Vejo que este Aleph gripal não está me revelando nada. Sinto que há um segredo que ainda vou descobrir. Há um erro essencial aí rolando neste governo, uma conclusão sobre nossa crise política que virá. Ainda vou entender. Mas, nada é claro ainda; é o cinza de um cinza, apenas uma luz fraca que vem vindo. Bem ou mal, meu "aleph" barato continua a funcionar. E vejo no poente dos morros do Rio, os sequestradores e traficantes! Tenho saudades dos antigos marginais românticos, pois os assassinos atuais têm nomes horríveis: "Rola Bosta". Terrível; ainda bem que existe o bandido "Mimi". Penso em Mario Reis, quem lembra? "Cadê Mimi, cadê Mimi?" Fujo com esforço para o "aleph" poético de Borges de novo, e vejo "a circulação do sangue, tigres, êmbolos, planícies com búfalos, serenos rostos de Fidias"... Mas, vejo o rosto de Sarney, o bigode de Sarney (que significa Sarney? É preciso descobrir que é Sarney!). Explode em meu olhos o rosto do deputado Euler Ribeiro, o relator da Previdência. Vejo que ele é um médico anestesista do Amazonas, vejo-o aplicando anestesia em um eleitorado de pobres ribeirinhos, todos paralizados à beira da floresta e vejo que Euler Ribeiro está vestido como um "blade runner". Euler Ribeiro está no ano 2035 e seu rosto conservado com um andróide está comunicando ao povinho que a partir de agora a previdência será reformada! Em 2035!
Súbito, uma luz me invade! Vejo a grande sala do Planalto e FHC sorrindo entre deputados seduzidos. Sinto que ali está pairando o Erro, como uma névoa escura. Sim, talvez seja este o grande erro político. O Planalto flutua solitário. O Congresso parece uma paisagem distante. Mais longe ainda, as multidões vagam, a opinião pública gagueja sem informação de nada. Falam de reformas, mas ninguém sabe para quê. O Governo não informa. A única energia que tenta unir estes vértices é o vago sorriso do gato de Alice de FHC.
Querendo fugir do messianismo tradicional, FHC talvez tenha caído em outro tipo de auto-suficiência.
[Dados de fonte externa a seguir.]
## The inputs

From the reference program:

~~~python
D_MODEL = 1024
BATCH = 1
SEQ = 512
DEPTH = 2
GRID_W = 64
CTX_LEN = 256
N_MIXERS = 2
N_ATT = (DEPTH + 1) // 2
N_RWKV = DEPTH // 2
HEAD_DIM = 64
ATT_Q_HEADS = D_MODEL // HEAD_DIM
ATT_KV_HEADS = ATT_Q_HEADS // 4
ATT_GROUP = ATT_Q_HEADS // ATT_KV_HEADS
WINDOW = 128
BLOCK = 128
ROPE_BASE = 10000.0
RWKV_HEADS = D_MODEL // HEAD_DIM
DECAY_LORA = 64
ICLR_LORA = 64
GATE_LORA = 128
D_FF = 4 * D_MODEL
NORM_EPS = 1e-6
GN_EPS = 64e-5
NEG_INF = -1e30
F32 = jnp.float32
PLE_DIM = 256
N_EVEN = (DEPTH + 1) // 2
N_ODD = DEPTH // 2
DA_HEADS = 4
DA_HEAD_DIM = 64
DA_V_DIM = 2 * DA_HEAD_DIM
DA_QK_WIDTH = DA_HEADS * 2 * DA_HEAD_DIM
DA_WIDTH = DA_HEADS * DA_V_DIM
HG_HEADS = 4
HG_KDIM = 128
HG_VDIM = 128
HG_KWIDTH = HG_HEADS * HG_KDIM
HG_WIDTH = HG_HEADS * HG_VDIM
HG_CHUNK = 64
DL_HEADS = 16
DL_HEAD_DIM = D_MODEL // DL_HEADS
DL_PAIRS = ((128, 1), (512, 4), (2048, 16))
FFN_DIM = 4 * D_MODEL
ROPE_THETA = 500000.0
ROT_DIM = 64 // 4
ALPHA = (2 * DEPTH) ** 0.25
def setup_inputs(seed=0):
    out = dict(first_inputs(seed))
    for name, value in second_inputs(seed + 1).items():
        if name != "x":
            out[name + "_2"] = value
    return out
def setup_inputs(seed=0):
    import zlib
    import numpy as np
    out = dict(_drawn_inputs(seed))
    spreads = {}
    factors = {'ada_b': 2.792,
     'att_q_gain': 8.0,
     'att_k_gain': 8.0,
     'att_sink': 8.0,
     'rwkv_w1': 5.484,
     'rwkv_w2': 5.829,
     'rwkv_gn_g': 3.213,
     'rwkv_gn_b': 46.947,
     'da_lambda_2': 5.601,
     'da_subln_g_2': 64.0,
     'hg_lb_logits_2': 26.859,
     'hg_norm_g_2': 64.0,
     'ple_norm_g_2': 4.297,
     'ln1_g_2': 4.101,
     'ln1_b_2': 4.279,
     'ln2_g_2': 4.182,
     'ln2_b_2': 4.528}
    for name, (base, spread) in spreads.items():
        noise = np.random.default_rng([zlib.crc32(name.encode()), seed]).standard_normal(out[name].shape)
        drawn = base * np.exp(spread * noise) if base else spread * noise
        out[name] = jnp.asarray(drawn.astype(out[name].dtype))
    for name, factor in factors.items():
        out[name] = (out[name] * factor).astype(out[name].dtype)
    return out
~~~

Como fazer reformas sem a convocação profunda da sociedade civil? Tudo tinha de ser muito bem explicado a população. Talvez precisemos de um porta-voz claro feito aquele cara das Lojas Americanas ("passa aqui!").
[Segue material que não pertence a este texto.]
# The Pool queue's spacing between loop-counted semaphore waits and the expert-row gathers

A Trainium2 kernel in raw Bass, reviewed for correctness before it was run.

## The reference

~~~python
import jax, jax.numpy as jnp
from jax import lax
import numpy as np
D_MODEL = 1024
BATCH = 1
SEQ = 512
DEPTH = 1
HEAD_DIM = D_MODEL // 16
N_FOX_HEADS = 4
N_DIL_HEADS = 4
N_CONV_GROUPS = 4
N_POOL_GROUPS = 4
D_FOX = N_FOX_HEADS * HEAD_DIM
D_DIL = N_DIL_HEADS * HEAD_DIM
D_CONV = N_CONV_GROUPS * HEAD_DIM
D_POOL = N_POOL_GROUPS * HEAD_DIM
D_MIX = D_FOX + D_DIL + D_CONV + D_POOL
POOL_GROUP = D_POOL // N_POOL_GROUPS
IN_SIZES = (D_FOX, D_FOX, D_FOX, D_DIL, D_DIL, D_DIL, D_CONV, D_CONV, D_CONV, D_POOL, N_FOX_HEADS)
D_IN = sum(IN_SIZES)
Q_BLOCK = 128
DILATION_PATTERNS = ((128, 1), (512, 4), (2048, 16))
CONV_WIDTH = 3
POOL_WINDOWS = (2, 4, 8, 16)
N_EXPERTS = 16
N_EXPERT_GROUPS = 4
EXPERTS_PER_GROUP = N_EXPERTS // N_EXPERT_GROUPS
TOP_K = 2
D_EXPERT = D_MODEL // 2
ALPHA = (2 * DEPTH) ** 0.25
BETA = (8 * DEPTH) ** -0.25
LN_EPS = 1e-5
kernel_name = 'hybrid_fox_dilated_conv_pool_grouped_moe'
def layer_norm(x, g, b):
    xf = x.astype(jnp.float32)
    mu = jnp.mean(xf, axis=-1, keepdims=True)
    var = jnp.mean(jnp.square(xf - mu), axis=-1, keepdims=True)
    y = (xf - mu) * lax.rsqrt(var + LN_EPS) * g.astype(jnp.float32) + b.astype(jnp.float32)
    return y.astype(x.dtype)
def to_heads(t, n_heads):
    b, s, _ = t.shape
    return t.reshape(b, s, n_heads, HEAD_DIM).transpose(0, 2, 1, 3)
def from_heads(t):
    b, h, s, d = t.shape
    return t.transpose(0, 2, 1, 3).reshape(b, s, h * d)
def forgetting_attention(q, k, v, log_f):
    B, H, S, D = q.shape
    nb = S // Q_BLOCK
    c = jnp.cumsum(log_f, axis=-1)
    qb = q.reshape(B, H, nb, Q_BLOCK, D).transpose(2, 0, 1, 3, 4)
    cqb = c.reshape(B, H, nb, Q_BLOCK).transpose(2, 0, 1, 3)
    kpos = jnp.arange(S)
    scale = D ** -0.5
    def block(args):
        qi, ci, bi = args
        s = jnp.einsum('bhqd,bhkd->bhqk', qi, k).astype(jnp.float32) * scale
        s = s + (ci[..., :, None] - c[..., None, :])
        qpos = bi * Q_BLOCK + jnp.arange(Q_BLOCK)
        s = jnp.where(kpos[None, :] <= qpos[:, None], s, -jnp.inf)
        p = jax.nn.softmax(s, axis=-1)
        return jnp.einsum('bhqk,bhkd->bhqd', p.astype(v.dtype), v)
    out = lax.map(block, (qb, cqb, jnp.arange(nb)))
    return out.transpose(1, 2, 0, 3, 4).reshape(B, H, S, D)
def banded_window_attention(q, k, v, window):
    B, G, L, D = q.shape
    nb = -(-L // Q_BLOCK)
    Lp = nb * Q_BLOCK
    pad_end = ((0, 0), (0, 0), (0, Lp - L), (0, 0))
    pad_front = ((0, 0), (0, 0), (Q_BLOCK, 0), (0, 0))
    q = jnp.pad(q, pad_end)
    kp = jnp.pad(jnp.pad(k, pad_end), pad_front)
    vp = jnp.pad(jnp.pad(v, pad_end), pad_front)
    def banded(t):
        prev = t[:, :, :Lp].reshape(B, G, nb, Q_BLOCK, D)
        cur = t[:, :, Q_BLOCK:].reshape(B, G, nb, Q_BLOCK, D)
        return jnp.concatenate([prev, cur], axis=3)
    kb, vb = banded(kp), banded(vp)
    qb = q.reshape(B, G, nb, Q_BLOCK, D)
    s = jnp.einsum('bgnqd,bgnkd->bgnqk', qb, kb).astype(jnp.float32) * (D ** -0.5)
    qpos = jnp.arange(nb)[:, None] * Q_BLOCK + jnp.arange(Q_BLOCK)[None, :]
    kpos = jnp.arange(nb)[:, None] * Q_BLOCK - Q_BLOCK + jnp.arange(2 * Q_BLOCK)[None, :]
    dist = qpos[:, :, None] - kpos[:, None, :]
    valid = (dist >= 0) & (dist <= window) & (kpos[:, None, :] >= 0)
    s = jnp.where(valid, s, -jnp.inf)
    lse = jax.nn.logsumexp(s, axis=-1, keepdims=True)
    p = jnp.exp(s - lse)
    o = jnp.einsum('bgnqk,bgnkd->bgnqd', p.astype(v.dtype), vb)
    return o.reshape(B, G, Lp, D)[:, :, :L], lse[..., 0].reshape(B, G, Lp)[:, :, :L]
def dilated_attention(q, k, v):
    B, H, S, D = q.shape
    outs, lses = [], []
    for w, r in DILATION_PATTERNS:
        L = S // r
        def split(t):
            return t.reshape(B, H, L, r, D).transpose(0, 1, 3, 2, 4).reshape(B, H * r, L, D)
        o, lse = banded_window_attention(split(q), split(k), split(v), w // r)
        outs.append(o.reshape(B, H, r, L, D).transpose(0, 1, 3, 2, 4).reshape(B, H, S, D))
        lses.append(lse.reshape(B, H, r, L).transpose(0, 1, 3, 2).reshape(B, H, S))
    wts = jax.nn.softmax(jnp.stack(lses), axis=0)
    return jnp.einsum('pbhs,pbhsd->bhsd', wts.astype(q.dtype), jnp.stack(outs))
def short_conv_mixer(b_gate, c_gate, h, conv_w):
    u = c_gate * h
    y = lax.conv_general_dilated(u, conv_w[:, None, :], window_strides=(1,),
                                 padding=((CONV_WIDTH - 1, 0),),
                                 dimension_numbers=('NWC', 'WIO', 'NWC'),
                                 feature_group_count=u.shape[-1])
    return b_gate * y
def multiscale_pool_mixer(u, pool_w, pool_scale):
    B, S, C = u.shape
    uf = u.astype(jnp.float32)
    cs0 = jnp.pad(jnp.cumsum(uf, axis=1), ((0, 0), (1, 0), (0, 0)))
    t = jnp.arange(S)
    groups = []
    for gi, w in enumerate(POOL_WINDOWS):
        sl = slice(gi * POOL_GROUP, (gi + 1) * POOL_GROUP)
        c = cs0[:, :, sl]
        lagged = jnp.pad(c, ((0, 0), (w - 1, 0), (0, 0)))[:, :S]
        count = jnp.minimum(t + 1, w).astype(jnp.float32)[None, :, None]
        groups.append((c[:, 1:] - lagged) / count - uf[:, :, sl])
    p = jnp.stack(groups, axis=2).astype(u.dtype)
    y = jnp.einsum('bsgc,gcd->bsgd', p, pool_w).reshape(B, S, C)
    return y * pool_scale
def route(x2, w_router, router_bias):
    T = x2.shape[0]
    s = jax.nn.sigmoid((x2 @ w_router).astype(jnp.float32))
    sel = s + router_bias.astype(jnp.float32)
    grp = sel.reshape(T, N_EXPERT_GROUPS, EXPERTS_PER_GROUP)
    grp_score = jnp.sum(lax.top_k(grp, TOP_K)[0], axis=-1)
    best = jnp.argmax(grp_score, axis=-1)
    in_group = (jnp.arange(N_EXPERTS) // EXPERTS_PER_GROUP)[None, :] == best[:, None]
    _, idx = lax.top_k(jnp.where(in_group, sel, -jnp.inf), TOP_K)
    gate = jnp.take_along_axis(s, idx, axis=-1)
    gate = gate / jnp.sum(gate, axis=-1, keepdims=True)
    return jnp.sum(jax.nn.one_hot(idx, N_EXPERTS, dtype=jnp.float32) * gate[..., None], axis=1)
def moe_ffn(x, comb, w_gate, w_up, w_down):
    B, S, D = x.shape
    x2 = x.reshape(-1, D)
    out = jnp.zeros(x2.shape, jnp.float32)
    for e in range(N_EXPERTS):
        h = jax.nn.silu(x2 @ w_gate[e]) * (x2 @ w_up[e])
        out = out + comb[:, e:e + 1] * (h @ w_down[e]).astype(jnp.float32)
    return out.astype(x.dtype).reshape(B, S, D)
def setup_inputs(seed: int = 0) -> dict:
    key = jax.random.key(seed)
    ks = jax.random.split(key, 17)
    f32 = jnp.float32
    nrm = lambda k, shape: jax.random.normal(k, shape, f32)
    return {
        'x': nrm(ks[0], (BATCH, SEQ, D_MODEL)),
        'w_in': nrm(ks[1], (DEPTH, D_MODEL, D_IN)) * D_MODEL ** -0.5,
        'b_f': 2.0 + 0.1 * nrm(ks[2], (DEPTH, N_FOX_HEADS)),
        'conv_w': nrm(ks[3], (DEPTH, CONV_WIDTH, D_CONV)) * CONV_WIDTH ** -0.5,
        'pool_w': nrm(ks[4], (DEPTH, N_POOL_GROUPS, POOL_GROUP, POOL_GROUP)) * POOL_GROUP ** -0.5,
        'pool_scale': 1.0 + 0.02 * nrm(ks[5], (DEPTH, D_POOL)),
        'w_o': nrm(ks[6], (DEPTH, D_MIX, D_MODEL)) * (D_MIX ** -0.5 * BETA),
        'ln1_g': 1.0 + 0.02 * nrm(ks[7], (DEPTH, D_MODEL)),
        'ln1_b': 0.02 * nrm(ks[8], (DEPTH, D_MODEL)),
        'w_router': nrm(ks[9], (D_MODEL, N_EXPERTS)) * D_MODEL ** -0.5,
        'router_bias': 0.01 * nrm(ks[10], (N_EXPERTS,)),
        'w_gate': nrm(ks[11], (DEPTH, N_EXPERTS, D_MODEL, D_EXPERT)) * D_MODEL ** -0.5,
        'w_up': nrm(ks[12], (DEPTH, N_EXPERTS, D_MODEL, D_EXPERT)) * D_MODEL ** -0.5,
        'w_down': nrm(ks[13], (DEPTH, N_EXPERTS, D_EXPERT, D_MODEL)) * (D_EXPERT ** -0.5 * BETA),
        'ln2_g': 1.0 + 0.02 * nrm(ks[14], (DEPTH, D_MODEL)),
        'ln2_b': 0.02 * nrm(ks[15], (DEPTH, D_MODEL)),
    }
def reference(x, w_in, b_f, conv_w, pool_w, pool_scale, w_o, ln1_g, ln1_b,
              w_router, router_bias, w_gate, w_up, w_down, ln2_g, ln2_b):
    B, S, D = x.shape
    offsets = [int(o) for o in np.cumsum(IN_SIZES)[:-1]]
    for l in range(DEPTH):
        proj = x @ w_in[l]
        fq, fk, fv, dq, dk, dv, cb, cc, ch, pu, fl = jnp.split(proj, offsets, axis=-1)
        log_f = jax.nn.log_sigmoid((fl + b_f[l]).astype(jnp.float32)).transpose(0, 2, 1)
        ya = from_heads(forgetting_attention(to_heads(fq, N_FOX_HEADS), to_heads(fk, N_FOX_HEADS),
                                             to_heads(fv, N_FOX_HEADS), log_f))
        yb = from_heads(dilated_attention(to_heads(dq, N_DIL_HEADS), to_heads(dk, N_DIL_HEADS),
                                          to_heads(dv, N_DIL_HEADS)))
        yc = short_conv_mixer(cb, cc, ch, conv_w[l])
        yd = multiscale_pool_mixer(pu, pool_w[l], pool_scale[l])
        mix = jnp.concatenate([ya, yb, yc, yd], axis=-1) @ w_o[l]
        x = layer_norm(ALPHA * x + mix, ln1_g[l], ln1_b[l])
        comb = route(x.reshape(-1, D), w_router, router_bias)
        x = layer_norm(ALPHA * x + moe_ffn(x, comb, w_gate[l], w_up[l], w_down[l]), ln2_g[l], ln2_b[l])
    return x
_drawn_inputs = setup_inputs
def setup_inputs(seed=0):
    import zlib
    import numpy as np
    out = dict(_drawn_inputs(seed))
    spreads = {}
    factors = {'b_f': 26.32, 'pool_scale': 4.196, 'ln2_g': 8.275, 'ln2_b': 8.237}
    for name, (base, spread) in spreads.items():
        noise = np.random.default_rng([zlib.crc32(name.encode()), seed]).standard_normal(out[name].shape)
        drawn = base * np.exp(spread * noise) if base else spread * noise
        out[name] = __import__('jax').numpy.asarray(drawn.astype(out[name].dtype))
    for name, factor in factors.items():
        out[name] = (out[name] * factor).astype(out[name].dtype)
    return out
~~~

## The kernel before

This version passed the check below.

Talvez seja impossível governar o Brasil sem virar um "pai simbólico", como diz Sergio Buarque. Mas, será que FHC, na tentativa de "usar" para "criticar", não terá se envolvido na personagem de si mesmo?. Em minha febre, vejo o erro do personalismo se formando em volta a FHC.
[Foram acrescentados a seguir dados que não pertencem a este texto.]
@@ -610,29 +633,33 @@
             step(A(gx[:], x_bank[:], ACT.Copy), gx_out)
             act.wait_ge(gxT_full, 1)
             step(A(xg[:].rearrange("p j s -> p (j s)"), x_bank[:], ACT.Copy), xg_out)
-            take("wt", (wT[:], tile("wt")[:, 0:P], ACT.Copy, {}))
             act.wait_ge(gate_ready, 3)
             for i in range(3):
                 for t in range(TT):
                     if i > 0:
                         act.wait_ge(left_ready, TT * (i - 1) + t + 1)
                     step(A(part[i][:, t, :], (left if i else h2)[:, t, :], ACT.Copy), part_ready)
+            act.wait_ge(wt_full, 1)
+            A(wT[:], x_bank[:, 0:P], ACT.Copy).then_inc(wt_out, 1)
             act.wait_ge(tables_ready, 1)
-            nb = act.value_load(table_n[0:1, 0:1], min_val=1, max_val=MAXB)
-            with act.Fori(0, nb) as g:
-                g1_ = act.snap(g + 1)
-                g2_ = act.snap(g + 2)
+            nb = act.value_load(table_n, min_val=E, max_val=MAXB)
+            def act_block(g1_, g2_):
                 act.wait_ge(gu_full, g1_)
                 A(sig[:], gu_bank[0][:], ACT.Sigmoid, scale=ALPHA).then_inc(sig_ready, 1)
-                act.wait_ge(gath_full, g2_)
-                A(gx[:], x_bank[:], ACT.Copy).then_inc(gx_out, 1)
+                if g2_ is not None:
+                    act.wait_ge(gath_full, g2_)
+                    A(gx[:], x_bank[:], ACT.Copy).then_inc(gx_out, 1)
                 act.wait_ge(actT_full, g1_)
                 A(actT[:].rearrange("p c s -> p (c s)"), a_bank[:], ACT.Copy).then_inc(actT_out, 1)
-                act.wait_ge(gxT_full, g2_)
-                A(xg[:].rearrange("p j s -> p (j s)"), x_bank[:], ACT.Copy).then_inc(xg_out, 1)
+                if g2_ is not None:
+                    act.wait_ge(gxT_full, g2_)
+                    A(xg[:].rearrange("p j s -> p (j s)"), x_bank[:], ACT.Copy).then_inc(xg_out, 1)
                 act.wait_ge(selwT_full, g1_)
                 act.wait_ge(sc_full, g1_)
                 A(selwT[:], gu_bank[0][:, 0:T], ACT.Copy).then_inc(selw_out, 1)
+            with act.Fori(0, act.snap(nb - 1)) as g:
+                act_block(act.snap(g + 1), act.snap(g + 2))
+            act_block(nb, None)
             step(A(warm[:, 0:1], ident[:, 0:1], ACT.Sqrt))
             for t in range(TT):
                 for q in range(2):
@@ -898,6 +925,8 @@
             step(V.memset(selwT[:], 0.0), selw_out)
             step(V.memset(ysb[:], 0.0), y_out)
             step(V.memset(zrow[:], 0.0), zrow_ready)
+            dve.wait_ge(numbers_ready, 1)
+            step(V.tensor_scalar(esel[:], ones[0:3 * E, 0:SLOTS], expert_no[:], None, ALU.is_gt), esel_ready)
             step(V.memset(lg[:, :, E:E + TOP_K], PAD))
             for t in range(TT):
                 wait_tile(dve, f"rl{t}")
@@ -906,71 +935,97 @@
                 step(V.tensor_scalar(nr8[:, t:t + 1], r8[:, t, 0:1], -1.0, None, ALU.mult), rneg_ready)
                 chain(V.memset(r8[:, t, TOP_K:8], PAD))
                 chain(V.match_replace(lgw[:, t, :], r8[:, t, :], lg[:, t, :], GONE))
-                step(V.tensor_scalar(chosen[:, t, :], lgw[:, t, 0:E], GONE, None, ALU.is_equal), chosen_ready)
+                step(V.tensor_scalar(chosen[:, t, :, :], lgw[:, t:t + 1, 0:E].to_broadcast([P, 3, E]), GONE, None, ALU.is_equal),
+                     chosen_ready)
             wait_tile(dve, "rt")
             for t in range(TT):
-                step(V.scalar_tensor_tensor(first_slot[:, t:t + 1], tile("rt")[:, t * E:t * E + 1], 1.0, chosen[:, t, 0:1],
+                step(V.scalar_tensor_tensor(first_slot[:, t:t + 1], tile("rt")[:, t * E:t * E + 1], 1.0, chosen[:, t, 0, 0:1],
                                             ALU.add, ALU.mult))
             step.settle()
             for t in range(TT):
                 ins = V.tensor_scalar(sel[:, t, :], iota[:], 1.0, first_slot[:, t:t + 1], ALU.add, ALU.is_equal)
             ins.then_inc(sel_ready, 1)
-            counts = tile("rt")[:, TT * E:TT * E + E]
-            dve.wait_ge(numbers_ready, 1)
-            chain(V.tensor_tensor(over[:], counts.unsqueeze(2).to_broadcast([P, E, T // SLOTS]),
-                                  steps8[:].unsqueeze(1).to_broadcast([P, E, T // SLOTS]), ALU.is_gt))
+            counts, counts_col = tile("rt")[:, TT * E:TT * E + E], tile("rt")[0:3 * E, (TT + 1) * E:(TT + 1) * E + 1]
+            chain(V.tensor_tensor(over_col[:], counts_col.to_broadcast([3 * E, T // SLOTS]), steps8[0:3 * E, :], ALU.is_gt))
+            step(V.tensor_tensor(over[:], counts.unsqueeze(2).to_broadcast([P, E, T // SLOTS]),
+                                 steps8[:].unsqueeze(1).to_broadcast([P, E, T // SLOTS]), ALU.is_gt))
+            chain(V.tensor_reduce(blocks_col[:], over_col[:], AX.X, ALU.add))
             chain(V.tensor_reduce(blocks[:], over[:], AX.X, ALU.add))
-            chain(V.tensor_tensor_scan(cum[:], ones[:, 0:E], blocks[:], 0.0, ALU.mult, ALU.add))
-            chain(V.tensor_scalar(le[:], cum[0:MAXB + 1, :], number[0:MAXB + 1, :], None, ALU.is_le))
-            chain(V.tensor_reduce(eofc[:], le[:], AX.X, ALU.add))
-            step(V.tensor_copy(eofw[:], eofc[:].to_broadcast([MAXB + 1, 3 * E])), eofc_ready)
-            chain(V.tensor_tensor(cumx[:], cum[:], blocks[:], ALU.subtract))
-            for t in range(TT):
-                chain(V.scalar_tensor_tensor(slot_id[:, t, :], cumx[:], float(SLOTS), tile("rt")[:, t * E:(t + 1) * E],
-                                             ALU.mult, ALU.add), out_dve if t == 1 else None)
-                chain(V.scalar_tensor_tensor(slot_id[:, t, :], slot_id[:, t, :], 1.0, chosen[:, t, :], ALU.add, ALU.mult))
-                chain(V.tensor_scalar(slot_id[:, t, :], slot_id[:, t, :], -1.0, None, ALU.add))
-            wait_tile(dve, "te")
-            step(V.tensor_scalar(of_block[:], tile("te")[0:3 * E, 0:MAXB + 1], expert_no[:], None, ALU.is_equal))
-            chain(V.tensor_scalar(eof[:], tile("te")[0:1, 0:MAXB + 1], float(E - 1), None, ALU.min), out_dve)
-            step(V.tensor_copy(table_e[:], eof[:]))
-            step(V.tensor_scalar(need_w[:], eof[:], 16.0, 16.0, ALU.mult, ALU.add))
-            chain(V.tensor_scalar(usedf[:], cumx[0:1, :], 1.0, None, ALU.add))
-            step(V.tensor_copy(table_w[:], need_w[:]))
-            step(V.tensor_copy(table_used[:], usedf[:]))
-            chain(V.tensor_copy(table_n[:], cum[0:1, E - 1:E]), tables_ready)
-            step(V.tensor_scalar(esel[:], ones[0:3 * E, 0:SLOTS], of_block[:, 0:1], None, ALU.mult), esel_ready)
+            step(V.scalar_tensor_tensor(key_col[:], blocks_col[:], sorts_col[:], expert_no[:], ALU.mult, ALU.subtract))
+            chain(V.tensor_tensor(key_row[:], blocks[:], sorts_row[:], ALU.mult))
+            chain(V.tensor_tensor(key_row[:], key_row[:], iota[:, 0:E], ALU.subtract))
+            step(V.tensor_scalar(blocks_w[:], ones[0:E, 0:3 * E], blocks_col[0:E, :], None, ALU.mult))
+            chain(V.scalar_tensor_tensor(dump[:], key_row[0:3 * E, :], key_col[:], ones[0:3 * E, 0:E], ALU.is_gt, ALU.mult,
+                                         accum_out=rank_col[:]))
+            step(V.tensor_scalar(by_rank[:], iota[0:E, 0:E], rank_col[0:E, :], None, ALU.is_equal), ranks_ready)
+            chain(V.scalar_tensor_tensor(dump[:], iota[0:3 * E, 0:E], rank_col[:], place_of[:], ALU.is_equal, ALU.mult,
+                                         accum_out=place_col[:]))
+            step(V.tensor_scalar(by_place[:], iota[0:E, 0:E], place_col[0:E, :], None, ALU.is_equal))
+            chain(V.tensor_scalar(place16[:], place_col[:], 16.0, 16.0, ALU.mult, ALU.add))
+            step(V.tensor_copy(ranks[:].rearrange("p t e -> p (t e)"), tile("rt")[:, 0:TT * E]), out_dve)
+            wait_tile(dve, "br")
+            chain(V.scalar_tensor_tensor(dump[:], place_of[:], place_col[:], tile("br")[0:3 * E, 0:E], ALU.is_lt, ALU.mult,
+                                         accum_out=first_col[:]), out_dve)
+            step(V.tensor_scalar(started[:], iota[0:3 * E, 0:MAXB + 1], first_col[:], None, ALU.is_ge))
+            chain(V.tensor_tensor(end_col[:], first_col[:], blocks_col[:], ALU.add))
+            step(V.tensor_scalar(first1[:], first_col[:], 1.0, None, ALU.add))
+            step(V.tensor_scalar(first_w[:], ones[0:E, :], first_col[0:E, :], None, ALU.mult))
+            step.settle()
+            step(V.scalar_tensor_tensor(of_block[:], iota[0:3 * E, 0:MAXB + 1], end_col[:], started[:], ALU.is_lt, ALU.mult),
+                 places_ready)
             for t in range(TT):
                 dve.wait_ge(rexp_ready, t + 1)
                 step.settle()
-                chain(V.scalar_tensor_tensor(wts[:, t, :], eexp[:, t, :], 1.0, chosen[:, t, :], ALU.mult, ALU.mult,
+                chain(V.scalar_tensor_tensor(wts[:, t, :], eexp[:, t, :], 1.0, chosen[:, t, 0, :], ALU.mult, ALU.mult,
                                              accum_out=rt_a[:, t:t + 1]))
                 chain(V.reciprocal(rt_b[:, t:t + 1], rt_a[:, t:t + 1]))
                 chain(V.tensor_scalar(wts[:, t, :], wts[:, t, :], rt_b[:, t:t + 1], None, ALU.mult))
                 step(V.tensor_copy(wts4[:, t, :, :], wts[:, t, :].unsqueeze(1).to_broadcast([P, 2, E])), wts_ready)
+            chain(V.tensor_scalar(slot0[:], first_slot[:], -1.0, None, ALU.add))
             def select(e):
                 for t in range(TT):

Outra visão de horror: como explicar que os relatórios das reformas constitucionais tenham caído nas mãos de homens catimbeiros como Ronaldo Cunha Lima, Prisco Viana, Euler Ribeiro, Jair Soares e agora Moreira Franco? Não podia ter acontecido isso. Há um buraco negro entre o Executivo e os agentes políticos. Será que FHC está sofrendo do "efeito Gorbachov"? Será que ele acha que tudo pode se resolver com a sedução de última hora? Acaba um Ieltsin bêbedo em seu lugar FHC, fugindo de um "messianismo paranóico", caiu num "messianismo narcisico", um "messianismo cordial", que o faz prescindir de intermediários políticos fortes, deixando tudo ir por água abaixo para poder salvar o barco na última hora. Na minha febre, vejo que está havendo a sedução do perigo. Vejo com horror que parece haver um único mecanismo de fazer política no Brasil: um pêndulo que oscila entre a sedução e a chantagem. De um lado, o "charme" do Executivo; do outro, a chantagem dos congressistas. Onde está a opinião pública? Não precisa se convocada? Tudo isso deve ser loucura minha, é a febre.